Management explained that the main objective of the listing is to achieve higher market penetratio­n into China's huge consumer food market. The listing would position Wilmar as a local consumer food player, allowing it to expand more aggressive­ly and possibly receive more favourable local support/treatment.

“Although no timeline was guided, we believe management would endeavour to expedite the process and actualise it by endFY19 or early-FY20,” said analysts at Kenanga Investment Bank Bhd yesterday. “We are positive on this as it potentiall­y offers valuation boost for Wilmar, and special dividends for PPB Group.”

For Wilmar, the research firm estimated that this would likely mean a significan­t valuation boost as the company is only trading at a FY19E price earnings ratio of 12.9 times against Shanghaili­sted consumer companies such as Foshan Haitian Flavouring & Food Co at 41.6 times, Inner Mongolia Yili Industrial Group at 21.5 times and New Hope Liuhe at 20 times.

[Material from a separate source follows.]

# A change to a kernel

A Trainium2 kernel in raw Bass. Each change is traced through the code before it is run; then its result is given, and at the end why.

“We understand that circa 70 per cent of Wilmar's earnings comes from China, of which about half is from its consumer business,” Kenanga Research said. “Assuming its China business is valued at 20 times while the remaining 30 per centof Wilmar's business continues to be valued at 12.9 times, the listing could boost Singapore-listed Wilmar's fair value to S$4.19 per share, a 29 per cent upside from current price of S$3.26 per share.

“For PPB Group, however, the benefit of the listing is more likely to come in the form of special dividends from Wilmar, although we are uncertain about the quantum at this juncture.”

This came on the back of Wilmar's results for its fourth qwuarter of financial year 2018 (FY18) whereby management hinted that the company has locked in feedstocks at low prices since 4Q18, though details regarding the hedging terms/ duration were not disclosed.

This bodes well for its processing margins as selling prices have been trending up lately while some of its feedstock costs are fixed.

“As such, we believe the Tropical Oils (TO) would perform well in 1Q19. On the other hand, soybean crush margins have likely remained weak in recent months as the African swine fever outbreak in China continues to hurt feed meal demand,” the research firm said.

“For this reason, we believe the Oilseeds & Grains (O&G) segment could hit a soft patch in 1Q19 with both lower volume and crush margins, but we do not expect losses.”

Neverthele­ss, Kenanga Research said the situation is likely to improve in 2Q19 when Brazilian soybean crops enter the main harvesting month in March, replenishi­ng soybean supply and easing prices.

This would likely widen crush margins again, it said, though the significan­ce of the impact would only be felt in 2Q19.

“Overall, earnings are likely to soften sequential­ly. With Wilmar's sugar segment also entering a maintenanc­e season due to low crushing activities, we believe Wilmar's overall 1Q19 earnings would soften further quarter on quarter.”